Tim Hortons has been downgraded to a "sell" rating at Goldman Sachs over concerns that moderation in same-store sales could be a harbinger of more pressure in the hyper-competitive coffee market.

Its stock lost $1.15, or more than two per cent, Monday to close at $52.53 on the Toronto Stock Exchange.

A note from analyst Michael Kelter at the Wall Street investment firm says he is concerned about early indications of "impending Canadian saturation" that could reflect increased pressure.

"We see a five per cent downside in Tim Hortons shares versus a seven per cent average upside across the sector," he wrote.

He also expects the company might report a miss on same-store sales when it reports second-quarter earnings next month.

Earnings per share estimates were reduced to $2.72 from $2.77 for 2012, he said. Other reductions were made for 2013, with EPS down to $3.06 from $3.13, and to $3.34 from $3.48 in 2014.

The Canadian coffee market has faced a growing number of new entrants, including an expansion by Seattle coffee chain Starbucks and low-priced coffee and specialty drinks at McDonalds.

Tim Hortons has responded by expanding its menu to include a broader array of lunch offerings, including hot food, and new specialty drinks like frozen lemonade.

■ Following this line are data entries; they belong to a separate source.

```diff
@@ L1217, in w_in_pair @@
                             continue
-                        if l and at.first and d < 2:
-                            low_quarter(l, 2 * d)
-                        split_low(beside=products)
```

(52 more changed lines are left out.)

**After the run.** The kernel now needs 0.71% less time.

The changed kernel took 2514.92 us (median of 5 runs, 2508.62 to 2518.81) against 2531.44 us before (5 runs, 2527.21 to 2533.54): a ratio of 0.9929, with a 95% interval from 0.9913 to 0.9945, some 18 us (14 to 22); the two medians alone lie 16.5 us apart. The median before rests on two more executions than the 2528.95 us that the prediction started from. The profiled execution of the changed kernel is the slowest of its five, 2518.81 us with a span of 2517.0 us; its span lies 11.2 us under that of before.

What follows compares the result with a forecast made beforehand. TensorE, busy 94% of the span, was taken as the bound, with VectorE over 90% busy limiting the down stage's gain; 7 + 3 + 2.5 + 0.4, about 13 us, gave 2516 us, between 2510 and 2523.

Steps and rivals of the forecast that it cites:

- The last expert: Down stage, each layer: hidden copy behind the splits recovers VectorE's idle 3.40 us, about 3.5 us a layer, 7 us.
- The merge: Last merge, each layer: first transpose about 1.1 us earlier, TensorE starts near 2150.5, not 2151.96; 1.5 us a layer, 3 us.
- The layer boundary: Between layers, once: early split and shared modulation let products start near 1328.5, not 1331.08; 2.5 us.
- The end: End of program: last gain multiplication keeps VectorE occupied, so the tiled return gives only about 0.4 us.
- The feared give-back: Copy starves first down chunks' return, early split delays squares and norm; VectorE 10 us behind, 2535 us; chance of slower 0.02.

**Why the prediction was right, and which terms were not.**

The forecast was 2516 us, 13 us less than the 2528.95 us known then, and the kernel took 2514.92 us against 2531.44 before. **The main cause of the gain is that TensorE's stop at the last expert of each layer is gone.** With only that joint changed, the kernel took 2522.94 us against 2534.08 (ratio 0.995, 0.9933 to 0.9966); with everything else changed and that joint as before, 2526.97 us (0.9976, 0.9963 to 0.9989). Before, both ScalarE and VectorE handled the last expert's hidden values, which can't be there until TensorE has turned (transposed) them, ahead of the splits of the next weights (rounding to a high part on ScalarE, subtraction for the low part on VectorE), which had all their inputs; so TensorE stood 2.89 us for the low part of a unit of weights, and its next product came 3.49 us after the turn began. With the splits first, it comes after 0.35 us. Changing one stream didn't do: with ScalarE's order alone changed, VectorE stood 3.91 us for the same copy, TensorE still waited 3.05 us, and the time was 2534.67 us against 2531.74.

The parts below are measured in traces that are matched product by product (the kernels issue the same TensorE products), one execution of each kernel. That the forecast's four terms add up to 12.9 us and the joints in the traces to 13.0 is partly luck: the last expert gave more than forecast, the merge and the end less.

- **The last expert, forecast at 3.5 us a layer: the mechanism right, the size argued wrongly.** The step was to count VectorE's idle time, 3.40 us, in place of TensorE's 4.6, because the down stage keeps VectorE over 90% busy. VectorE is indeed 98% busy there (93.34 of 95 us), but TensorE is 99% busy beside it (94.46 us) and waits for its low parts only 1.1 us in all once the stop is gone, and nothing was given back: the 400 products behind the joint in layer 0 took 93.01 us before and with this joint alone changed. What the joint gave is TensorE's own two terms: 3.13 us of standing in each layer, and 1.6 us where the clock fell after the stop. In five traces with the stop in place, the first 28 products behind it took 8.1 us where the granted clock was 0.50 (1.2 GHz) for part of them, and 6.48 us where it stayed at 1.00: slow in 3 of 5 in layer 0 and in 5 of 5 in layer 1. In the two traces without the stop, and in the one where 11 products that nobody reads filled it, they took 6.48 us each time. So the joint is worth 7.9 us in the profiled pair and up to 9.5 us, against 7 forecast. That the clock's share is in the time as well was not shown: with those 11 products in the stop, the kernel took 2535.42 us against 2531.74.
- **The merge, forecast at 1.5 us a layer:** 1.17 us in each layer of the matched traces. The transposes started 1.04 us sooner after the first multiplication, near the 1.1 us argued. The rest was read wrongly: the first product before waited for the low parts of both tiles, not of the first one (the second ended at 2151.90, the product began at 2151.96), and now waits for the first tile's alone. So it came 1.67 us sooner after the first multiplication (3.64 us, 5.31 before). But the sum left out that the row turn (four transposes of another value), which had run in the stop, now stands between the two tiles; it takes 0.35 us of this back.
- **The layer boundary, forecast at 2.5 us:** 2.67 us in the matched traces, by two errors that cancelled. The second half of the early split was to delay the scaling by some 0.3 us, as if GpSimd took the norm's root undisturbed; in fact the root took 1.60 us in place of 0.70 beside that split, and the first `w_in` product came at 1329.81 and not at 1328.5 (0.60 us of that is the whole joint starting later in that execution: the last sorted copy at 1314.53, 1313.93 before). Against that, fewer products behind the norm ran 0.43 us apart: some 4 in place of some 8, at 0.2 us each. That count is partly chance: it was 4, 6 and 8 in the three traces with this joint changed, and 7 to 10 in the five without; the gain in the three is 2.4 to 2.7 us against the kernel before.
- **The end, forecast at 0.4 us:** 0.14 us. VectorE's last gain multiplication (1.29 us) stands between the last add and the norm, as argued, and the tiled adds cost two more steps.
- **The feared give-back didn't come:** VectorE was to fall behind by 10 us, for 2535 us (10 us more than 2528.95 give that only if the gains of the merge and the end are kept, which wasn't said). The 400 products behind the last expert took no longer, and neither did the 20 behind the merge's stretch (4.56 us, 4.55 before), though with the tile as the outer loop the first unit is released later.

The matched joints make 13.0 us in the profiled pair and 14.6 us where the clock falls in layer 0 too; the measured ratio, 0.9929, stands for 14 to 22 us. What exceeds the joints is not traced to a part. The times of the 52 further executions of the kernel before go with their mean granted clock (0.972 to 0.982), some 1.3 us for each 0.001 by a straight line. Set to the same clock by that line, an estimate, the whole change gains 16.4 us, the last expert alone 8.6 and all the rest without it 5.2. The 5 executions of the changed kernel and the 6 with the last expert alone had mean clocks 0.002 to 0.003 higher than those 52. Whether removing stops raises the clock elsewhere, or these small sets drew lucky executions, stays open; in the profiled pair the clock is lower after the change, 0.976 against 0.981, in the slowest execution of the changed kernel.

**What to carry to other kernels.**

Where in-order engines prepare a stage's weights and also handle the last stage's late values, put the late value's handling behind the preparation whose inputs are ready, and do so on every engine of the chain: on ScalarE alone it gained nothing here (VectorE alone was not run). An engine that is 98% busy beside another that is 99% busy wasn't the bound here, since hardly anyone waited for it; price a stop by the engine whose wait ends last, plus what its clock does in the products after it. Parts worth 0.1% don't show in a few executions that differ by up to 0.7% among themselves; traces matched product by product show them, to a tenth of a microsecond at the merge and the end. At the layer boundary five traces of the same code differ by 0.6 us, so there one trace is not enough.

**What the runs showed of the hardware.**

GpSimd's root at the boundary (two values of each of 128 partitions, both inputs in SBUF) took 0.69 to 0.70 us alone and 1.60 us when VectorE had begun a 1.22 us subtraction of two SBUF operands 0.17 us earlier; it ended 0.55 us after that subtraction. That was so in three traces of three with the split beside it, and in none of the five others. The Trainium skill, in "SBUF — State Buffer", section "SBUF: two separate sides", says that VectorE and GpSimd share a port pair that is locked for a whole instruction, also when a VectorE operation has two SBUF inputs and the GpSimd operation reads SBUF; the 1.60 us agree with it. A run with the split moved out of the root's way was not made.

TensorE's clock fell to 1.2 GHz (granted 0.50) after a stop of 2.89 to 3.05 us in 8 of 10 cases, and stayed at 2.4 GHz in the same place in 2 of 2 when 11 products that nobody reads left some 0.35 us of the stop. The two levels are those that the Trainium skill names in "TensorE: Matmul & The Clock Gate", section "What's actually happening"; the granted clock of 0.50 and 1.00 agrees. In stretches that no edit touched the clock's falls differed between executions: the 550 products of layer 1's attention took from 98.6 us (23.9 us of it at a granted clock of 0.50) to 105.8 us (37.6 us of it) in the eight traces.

"Tim Hortons derives over 95 per cent of its operating profit in Canada, and growth into new geographies is coming at a somewhat moderate pace," he wrote.

Kelter said he would consider re-evaluating his rating if there were signs of a sustained rebound in Canada, or if Tim Hortons escalated the timeline of its rollout in other countries.

"There is the potential for a step up in growth from other areas that could serve to offset the more moderate Canadian trajectory," he said.

"These include single serve (or K-Cups), an area that Tim Hortons does not participate in today, but could turn out to be meaningfully accretive in the future."